Would you copy each line of the data below that has "completed"?

Records provided Start Marker

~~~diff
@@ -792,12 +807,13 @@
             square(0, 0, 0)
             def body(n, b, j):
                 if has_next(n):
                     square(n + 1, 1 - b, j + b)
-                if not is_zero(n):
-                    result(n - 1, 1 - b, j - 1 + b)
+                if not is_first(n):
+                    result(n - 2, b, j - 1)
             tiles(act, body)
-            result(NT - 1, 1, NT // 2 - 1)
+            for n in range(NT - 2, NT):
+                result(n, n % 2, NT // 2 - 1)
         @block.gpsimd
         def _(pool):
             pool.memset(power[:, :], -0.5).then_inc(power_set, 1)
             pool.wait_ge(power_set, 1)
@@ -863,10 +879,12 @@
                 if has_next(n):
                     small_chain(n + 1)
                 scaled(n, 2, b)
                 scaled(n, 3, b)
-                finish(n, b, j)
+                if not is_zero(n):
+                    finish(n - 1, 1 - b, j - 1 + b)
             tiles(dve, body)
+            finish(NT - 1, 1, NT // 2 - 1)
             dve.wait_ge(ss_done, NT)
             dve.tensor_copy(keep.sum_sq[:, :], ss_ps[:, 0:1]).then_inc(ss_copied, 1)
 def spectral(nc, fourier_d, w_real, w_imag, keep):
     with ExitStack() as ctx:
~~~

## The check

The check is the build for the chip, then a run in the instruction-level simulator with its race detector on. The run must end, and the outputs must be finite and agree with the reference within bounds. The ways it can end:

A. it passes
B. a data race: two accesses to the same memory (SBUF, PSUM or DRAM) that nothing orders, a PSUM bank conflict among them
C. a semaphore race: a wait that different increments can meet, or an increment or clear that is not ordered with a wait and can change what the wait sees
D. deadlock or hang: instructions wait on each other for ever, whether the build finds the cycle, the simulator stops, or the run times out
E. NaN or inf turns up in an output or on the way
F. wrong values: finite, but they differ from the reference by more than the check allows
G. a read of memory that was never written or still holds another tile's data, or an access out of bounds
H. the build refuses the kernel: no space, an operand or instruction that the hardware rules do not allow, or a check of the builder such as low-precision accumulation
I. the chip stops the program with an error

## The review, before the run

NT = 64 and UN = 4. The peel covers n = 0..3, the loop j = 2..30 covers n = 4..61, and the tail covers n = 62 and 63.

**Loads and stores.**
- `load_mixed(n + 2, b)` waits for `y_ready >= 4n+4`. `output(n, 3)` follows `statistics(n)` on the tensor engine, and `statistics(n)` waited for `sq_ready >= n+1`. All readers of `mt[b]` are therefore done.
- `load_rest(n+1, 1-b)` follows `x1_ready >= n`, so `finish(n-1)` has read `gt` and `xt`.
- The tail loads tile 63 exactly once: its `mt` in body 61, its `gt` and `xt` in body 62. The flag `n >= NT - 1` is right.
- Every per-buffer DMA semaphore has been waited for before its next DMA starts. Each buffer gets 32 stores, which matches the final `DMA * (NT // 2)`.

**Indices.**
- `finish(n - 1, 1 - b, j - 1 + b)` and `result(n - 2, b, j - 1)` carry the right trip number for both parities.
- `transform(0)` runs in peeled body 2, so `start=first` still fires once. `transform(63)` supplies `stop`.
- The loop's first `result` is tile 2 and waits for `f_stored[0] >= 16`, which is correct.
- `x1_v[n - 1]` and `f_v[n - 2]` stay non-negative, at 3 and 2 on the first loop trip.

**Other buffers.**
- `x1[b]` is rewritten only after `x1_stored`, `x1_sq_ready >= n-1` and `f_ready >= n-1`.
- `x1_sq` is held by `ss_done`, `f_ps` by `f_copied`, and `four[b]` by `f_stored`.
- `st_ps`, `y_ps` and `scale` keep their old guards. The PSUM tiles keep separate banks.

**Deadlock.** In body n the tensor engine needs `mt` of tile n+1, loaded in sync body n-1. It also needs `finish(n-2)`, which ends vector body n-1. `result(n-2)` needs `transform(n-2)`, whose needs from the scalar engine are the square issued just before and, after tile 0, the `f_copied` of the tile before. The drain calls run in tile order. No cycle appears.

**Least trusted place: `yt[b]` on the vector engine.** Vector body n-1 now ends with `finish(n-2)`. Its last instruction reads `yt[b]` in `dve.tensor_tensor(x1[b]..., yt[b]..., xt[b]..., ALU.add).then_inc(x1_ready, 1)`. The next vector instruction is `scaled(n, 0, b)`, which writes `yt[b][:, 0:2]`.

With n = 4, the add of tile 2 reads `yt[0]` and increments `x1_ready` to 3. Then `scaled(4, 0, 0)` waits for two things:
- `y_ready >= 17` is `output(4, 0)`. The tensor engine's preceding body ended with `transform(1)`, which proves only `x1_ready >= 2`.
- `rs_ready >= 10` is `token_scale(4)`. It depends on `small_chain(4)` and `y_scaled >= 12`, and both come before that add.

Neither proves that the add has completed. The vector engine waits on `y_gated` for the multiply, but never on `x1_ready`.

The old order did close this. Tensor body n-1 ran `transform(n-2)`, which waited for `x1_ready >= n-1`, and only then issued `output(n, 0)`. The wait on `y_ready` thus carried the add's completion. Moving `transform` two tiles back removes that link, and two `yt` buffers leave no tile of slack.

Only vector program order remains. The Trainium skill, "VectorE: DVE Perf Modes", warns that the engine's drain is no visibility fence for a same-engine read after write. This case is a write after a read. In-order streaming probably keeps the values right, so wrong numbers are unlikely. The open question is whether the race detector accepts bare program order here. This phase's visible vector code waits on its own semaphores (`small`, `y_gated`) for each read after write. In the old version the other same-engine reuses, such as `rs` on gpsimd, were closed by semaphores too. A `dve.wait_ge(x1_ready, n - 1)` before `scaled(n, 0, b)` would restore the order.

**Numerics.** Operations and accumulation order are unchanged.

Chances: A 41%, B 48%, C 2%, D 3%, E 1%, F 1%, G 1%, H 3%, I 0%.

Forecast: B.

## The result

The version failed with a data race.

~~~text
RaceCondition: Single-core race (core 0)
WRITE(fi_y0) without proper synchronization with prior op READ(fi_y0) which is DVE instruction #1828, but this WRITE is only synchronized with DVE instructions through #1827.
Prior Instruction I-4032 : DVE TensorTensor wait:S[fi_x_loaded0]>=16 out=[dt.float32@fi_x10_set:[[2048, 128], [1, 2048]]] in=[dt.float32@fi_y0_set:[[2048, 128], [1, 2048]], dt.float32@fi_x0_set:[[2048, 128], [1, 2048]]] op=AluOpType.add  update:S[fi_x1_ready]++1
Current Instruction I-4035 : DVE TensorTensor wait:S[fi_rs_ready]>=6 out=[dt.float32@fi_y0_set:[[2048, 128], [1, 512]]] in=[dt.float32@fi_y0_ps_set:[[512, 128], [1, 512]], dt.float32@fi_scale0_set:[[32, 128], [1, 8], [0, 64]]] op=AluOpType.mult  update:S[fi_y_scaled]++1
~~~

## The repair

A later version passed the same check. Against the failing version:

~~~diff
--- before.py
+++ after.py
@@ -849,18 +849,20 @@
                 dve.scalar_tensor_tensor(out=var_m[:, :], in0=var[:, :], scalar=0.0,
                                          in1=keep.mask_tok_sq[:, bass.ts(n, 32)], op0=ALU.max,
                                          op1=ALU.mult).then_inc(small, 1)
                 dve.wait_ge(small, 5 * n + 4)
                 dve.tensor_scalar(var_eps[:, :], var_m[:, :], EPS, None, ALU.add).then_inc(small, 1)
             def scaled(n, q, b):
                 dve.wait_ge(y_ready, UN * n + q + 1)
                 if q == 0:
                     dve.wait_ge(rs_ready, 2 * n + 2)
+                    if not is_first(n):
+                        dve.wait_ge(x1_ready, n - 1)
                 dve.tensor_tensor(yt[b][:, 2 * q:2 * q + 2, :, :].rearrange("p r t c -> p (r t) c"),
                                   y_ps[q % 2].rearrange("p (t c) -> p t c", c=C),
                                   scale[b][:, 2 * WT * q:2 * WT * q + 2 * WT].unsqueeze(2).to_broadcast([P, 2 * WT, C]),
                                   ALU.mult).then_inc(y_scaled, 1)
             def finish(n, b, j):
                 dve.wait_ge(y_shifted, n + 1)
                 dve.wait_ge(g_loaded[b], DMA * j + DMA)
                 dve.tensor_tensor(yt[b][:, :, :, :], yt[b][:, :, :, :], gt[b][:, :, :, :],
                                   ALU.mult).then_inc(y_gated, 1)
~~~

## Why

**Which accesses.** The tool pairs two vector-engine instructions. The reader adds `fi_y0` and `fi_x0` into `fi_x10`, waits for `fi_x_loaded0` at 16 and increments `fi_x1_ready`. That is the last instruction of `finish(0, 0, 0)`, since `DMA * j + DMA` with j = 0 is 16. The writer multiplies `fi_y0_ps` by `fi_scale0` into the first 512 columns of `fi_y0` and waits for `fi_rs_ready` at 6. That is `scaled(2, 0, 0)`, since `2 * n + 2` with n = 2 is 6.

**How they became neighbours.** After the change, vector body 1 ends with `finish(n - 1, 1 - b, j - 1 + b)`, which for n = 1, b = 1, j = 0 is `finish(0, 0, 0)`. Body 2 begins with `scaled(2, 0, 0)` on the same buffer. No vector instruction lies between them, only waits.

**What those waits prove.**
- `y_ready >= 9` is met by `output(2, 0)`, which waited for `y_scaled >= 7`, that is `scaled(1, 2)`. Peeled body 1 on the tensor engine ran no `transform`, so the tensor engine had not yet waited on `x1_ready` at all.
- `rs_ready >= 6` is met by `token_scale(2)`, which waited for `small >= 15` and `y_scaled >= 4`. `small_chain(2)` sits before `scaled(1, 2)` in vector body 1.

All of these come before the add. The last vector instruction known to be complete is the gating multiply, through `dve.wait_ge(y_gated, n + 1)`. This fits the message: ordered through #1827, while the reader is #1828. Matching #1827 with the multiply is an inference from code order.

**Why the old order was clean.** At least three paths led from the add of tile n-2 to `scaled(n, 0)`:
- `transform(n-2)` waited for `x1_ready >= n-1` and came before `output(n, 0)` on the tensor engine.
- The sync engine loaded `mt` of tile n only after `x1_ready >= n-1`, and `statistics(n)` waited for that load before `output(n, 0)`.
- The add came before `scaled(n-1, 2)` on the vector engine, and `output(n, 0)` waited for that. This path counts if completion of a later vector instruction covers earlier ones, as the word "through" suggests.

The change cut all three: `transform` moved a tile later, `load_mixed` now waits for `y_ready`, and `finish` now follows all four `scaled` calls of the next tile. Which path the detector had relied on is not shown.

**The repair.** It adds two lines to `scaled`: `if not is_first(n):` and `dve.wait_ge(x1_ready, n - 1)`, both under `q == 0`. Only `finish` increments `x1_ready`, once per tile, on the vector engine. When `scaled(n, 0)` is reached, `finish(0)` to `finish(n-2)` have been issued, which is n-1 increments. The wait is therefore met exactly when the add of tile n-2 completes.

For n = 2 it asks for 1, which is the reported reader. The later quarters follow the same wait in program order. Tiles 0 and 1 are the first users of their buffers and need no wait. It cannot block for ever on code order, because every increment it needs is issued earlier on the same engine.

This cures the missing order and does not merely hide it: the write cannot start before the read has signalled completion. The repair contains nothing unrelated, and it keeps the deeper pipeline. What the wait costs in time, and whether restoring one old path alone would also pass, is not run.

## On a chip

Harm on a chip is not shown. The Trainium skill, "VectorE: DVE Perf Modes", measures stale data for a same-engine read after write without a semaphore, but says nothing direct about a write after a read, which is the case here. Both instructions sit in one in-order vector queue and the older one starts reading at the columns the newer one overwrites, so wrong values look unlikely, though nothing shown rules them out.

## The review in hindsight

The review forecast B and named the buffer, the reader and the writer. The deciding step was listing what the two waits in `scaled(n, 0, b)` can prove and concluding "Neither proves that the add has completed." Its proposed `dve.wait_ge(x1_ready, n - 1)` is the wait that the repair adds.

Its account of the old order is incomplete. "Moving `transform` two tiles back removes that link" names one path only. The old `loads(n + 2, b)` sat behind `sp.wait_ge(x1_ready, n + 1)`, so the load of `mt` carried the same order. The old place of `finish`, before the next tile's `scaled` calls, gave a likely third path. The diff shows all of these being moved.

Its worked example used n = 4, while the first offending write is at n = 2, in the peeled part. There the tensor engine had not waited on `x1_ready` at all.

Records provided End Marker

*Answer space*
Neither proves that the add has completed. The vector engine waits on `y_gated` for the multiply, but never on `x1_ready`.
The review forecast B and named the buffer, the reader and the writer. The deciding step was listing what the two waits in `scaled(n, 0, b)` can prove and concluding "Neither proves that the add has completed." Its proposed `dve.wait_ge(x1_ready, n - 1)` is the wait that the repair adds.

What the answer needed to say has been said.